Bild: de.wikipedia.org/HaTe/CC

Mittelteil des faschistischen Mussolini-Reliefs am ehemaligen Haus des Faschismus in Bozen (Südtirol). Benito Mussolini hoch zu Ross und mit faschistischem Gruß.

Insbesondere die Singularität des deutschen Völkermordes an den europäischen Jüdinnen und Juden ließ den italienischen Faschismus in einem vergleichsweise milden Licht erscheinen.
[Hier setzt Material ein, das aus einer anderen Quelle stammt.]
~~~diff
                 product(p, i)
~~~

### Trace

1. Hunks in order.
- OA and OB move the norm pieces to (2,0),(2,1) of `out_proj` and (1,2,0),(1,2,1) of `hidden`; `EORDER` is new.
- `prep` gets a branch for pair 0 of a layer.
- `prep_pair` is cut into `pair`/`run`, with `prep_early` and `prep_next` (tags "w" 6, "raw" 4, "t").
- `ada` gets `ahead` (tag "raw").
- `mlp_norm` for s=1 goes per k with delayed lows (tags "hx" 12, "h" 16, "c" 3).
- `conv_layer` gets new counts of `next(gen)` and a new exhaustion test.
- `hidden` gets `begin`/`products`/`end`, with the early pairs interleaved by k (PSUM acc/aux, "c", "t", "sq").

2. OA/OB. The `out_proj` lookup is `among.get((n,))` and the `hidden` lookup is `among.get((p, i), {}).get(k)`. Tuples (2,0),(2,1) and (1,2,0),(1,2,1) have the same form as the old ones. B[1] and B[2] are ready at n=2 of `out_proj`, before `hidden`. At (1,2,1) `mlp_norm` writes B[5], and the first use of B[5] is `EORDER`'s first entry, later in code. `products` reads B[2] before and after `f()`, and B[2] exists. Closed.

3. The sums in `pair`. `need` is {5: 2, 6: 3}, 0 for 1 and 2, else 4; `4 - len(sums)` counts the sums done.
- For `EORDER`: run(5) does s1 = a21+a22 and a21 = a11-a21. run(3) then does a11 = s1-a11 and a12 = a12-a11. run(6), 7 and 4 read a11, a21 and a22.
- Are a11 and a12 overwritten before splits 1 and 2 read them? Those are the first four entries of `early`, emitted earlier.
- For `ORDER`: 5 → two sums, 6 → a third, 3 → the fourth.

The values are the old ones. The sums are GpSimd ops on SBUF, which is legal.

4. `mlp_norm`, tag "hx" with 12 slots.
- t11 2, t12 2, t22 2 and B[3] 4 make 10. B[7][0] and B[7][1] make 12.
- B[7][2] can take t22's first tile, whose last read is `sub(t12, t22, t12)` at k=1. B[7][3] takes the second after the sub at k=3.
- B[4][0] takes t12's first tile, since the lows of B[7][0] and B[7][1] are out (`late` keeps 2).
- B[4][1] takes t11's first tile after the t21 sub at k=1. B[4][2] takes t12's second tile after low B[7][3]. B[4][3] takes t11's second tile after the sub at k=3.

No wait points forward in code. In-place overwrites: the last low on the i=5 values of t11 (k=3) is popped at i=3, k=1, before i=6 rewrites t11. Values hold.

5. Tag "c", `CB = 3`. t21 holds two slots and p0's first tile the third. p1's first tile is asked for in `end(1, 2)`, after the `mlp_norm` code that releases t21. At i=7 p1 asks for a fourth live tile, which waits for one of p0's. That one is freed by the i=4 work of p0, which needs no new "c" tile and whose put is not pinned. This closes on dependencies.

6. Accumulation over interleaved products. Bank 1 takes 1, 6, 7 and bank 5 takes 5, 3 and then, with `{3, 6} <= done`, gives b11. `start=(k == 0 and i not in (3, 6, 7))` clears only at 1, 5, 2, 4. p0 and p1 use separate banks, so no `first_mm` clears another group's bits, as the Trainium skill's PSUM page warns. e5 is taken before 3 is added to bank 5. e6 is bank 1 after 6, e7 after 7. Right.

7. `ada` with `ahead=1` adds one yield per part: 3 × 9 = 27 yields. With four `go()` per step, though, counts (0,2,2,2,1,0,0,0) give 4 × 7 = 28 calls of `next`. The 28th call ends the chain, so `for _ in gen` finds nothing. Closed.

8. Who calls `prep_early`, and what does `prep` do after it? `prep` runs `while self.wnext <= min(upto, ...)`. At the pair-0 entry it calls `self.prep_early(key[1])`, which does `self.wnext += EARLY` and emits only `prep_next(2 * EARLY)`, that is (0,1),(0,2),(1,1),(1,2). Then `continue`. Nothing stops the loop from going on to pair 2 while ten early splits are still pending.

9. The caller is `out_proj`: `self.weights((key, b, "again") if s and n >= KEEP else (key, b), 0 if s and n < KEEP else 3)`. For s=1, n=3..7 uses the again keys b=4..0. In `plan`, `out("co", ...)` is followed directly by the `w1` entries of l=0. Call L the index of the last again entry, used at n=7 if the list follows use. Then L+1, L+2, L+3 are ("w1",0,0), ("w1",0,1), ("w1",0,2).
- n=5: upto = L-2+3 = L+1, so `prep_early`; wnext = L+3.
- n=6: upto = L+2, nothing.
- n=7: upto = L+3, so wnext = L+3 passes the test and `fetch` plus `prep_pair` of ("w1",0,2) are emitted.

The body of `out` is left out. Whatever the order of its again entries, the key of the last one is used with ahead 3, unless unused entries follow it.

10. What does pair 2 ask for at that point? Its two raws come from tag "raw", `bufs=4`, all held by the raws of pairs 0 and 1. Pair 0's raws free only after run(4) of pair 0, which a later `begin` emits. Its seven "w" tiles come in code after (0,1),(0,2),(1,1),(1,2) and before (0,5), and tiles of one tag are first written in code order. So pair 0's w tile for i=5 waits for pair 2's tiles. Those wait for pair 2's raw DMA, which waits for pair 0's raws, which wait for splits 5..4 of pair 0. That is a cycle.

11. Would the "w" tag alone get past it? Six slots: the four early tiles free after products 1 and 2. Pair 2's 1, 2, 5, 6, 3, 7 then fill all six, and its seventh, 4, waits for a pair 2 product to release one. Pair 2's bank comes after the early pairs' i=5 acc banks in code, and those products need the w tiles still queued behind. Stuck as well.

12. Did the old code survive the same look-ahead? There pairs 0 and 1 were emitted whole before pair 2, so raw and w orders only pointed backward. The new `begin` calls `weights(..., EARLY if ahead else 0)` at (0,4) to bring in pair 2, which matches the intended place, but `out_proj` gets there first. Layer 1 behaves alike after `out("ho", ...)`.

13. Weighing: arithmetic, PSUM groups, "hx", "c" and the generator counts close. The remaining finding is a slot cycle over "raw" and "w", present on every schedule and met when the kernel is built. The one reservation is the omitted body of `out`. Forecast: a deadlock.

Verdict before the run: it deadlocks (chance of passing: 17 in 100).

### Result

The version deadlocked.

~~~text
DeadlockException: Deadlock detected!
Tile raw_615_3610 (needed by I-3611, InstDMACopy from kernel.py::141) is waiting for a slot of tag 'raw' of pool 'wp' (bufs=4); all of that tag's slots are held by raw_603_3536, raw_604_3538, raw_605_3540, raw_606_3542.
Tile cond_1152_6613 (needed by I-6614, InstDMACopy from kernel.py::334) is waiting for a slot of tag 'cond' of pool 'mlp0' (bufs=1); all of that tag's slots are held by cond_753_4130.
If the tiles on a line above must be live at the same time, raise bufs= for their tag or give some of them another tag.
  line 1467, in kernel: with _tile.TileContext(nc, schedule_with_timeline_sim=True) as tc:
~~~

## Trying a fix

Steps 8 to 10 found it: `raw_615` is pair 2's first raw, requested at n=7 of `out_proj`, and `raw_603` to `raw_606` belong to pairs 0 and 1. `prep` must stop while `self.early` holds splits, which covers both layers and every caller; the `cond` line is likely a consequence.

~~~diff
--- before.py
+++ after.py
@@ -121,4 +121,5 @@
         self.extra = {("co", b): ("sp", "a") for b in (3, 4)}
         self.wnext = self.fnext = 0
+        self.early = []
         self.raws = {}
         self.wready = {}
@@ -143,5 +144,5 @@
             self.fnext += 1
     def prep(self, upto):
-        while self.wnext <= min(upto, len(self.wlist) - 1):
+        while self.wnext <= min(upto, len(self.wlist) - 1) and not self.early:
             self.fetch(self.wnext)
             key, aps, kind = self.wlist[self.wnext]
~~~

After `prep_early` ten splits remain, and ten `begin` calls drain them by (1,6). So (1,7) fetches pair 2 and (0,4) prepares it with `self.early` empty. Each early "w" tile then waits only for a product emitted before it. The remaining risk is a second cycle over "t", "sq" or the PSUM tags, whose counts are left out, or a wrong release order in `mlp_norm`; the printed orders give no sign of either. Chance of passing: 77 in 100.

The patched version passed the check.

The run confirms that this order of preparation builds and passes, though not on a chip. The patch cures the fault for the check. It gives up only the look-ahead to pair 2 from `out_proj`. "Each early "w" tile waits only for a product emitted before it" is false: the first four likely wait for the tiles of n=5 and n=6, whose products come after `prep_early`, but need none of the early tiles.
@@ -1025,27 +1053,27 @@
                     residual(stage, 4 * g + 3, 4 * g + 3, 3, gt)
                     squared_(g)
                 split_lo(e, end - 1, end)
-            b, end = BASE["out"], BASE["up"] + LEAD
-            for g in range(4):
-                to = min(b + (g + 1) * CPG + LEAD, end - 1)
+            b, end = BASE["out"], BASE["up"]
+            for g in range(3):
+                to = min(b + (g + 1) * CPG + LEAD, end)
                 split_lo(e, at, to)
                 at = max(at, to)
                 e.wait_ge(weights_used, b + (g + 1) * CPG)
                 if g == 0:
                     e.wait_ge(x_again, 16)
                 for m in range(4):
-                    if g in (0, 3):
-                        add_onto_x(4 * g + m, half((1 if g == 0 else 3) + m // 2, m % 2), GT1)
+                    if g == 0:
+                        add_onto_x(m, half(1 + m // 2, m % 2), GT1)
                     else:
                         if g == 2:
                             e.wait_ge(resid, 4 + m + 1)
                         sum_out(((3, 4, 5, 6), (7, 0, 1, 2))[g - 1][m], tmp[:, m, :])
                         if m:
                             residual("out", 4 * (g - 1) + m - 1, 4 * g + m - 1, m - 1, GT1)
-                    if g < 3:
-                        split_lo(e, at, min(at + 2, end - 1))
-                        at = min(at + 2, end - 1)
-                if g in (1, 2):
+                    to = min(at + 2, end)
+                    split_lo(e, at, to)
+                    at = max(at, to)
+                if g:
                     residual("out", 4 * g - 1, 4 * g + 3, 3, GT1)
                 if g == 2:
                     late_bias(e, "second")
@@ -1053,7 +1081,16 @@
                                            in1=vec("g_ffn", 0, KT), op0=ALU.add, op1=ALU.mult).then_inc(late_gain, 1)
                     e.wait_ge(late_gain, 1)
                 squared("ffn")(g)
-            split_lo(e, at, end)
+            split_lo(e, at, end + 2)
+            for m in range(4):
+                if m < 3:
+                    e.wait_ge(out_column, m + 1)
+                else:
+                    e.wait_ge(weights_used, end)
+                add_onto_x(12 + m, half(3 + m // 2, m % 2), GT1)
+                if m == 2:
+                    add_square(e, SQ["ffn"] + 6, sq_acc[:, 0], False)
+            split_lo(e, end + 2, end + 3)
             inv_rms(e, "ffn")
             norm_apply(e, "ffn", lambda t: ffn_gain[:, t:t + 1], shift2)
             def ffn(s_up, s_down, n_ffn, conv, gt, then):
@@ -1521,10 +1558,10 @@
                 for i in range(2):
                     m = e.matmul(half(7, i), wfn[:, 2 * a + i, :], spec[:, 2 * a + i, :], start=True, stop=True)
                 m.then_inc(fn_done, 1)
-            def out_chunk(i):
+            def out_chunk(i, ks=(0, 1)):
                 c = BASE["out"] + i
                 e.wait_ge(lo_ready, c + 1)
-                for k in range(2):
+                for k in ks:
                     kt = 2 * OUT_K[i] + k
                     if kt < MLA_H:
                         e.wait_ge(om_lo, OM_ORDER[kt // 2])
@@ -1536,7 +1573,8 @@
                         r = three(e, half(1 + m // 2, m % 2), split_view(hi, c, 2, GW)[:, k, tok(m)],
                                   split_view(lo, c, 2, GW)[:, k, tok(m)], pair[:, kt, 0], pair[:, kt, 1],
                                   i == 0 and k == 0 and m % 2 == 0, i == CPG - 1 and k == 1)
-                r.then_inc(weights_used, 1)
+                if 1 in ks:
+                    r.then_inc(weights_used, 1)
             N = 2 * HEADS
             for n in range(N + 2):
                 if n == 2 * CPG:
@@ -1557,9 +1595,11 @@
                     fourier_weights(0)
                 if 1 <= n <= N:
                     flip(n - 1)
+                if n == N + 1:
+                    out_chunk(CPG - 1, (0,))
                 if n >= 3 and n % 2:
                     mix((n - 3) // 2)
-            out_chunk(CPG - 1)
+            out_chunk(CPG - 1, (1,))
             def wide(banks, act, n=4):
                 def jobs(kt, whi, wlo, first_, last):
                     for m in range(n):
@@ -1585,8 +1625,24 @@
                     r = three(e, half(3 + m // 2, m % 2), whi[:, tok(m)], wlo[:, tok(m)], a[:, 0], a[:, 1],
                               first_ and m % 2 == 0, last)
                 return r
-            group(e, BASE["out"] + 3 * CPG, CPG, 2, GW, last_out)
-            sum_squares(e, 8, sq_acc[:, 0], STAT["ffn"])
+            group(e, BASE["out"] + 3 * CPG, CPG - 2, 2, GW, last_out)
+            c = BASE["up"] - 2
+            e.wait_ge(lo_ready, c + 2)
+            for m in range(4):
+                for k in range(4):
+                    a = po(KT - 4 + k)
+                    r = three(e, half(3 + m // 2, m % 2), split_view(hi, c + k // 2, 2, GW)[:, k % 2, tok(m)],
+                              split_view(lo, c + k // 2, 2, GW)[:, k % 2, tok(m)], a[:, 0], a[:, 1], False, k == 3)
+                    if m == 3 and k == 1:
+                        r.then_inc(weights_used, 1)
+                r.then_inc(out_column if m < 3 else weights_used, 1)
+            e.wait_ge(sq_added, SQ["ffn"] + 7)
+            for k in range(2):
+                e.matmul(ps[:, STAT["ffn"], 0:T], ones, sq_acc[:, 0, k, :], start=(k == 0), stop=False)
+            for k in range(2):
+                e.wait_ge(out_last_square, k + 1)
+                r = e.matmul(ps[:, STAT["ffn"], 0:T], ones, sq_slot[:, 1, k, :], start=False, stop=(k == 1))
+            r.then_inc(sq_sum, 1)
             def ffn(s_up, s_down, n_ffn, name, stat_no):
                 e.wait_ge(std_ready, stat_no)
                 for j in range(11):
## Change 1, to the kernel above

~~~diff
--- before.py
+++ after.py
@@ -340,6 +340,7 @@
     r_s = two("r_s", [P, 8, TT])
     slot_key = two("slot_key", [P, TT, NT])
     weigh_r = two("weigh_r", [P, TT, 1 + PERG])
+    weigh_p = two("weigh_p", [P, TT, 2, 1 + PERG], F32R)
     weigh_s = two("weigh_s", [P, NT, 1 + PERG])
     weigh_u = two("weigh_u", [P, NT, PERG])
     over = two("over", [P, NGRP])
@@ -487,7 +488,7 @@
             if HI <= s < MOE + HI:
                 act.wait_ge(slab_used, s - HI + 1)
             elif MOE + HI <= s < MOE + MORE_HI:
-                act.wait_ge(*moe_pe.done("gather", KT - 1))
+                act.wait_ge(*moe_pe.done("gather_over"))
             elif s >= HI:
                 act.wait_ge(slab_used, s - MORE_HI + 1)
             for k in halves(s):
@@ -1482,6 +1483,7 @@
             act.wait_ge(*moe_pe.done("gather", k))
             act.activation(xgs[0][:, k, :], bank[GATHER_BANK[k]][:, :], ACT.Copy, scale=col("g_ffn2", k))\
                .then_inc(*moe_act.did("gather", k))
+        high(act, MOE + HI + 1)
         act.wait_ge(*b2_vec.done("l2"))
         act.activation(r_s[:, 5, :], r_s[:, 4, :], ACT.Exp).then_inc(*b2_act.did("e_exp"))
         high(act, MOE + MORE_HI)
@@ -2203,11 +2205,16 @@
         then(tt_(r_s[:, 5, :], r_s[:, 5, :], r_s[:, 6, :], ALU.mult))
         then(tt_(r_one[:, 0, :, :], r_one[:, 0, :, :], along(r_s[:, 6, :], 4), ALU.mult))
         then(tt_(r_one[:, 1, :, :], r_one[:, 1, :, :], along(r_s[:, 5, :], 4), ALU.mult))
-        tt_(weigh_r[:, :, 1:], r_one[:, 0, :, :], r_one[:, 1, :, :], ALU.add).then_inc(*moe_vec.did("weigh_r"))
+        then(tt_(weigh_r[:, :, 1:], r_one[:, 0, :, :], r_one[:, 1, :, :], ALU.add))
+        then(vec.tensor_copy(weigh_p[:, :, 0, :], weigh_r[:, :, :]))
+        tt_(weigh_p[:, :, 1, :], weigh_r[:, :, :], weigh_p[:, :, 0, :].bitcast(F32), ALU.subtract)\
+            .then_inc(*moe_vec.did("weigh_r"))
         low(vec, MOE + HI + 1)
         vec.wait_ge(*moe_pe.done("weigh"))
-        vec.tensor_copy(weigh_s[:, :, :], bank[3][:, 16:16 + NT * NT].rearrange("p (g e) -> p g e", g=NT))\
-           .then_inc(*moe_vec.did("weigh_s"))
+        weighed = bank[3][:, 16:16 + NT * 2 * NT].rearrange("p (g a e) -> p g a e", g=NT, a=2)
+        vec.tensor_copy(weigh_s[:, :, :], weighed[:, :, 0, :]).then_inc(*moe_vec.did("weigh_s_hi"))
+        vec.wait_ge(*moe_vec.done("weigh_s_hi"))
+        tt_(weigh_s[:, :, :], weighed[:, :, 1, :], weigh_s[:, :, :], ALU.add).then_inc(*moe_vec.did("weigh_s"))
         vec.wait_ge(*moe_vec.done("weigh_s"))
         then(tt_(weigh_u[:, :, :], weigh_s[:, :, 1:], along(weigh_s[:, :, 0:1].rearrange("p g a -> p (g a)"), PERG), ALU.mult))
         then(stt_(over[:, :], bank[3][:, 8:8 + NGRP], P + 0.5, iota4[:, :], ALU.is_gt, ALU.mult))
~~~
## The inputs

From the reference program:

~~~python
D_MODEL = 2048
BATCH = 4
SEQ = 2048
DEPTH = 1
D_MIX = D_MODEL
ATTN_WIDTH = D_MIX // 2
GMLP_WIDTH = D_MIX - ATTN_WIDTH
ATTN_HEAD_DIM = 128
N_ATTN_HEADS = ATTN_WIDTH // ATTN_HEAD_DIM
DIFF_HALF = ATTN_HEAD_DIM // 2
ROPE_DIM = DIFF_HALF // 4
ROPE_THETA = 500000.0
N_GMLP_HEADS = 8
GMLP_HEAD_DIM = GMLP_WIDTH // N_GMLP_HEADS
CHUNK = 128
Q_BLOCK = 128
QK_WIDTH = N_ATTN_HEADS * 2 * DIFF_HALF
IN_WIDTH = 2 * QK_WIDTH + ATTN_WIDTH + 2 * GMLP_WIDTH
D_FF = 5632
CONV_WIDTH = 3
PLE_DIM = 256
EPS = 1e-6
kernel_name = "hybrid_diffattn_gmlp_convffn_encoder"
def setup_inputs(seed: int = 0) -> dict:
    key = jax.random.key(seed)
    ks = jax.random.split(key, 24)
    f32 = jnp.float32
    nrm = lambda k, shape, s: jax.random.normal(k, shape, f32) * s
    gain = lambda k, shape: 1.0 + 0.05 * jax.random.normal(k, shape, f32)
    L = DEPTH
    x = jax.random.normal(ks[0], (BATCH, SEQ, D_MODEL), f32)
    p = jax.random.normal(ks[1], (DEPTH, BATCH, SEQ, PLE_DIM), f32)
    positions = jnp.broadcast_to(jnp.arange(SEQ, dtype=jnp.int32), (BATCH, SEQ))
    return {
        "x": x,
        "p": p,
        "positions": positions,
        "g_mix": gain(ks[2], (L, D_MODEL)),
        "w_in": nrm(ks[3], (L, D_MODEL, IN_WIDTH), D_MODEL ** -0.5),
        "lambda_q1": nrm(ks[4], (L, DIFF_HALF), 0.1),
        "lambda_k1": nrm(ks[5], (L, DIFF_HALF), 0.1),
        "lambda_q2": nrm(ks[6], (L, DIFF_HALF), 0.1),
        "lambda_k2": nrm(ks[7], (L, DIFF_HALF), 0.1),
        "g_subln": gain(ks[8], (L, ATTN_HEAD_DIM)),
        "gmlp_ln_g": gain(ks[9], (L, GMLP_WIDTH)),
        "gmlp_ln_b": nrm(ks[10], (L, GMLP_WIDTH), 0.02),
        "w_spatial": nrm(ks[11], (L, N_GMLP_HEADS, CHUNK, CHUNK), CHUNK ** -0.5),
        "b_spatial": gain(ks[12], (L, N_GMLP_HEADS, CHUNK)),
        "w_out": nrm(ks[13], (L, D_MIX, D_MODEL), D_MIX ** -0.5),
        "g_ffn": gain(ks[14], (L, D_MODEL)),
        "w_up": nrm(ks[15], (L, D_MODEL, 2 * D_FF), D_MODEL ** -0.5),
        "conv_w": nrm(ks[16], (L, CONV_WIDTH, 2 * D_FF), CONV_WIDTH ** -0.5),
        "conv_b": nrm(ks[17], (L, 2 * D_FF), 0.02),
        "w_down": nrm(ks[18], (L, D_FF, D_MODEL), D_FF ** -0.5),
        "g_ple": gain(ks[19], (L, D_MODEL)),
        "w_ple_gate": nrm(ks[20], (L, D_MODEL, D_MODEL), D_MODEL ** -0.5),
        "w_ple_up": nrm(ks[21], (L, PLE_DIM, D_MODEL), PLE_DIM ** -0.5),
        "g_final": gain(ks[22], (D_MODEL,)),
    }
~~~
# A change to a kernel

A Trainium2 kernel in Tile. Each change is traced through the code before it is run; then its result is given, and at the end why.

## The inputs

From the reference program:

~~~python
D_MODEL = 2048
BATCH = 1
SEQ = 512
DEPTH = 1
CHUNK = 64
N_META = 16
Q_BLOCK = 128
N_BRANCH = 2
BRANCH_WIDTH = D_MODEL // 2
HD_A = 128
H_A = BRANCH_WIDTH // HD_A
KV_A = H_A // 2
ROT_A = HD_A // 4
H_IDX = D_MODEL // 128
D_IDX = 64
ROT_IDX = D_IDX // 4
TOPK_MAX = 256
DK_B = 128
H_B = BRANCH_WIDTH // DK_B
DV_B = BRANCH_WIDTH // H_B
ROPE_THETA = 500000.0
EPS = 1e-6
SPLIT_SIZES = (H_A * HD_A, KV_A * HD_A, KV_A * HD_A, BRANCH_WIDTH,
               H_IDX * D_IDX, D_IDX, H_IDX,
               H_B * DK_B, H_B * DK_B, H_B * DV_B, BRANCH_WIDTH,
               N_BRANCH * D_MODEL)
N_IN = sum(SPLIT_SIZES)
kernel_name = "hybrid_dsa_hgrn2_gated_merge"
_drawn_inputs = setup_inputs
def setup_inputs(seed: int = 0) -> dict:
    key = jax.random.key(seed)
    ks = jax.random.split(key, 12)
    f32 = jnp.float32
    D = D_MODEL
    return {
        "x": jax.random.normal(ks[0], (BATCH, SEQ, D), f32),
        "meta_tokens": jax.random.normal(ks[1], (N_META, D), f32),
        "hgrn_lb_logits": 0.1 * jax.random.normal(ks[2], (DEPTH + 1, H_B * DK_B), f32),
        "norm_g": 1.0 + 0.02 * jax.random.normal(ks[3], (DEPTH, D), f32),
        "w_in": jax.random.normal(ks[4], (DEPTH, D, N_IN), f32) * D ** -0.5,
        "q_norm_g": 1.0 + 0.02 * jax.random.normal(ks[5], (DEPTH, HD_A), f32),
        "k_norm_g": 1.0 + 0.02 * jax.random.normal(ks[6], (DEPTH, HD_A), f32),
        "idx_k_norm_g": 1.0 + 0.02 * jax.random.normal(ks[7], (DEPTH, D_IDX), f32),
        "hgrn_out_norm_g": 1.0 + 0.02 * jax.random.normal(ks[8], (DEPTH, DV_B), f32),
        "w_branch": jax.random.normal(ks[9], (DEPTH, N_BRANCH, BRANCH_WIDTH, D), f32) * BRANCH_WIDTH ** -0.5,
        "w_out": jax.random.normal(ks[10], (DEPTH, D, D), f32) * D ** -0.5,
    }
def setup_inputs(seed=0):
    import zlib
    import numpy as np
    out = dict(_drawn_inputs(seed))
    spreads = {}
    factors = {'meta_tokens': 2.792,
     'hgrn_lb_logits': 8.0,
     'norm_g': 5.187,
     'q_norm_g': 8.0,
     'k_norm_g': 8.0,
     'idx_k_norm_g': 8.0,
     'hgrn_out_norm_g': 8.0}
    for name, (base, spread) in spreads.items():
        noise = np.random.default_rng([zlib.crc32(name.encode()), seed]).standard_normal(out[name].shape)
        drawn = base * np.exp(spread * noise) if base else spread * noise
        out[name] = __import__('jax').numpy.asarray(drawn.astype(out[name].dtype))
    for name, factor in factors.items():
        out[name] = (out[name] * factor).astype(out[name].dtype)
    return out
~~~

Der bis dahin gebräuchliche Begriff »deutscher Faschismus« kam in der radikalen Linken aus der Mode, faschismustheoretische Überlegungen wurden mit Hinweis auf Georgi Dimitroffs reduktionistische Formel – der Faschismus sei »die offene, terroristische Diktatur der reaktionärsten, chauvinistischsten, am meisten imperialistischen Elemente des Finanzkapitals« – schnell als Nonsens abgetan. Dieser ideologische Pendelschlag ist zwar psychologisch nachvollziehbar, steht aber dem Gewinn besserer Einsichten im Wege.

Kampfbegriff

Für konservative Wissenschaftler, insbesondere in Deutschland, sind Faschismustheorien ohnehin abwegig; Faschismus halten sie für einen linken Kampfbegriff oder – in Übereinstimmung mit Ernst Nolte – für das Phänomen einer vergangenen Epoche. Seit der »Wiedervereinigung« gilt ihr Interesse dem Vergleich der »beiden deutschen Diktaturen« und der Verbreitung einer kaum modernisierten »Totalitarismustheorie«, die in der Berliner Republik den Rang einer Staatsdoktrin erworben hat. Dagegen hat seit Ende der 1990er Jahre u.a. der Berliner Historiker Wolfgang Wippermann vehement Einspruch erhoben. Seine lesenswerte Abrechnung mit den bisherigen Totalitarismustheorien1 endet allerdings mit der Forderung, nunmehr eine »neue Totalitarismustheorie« zu entwerfen.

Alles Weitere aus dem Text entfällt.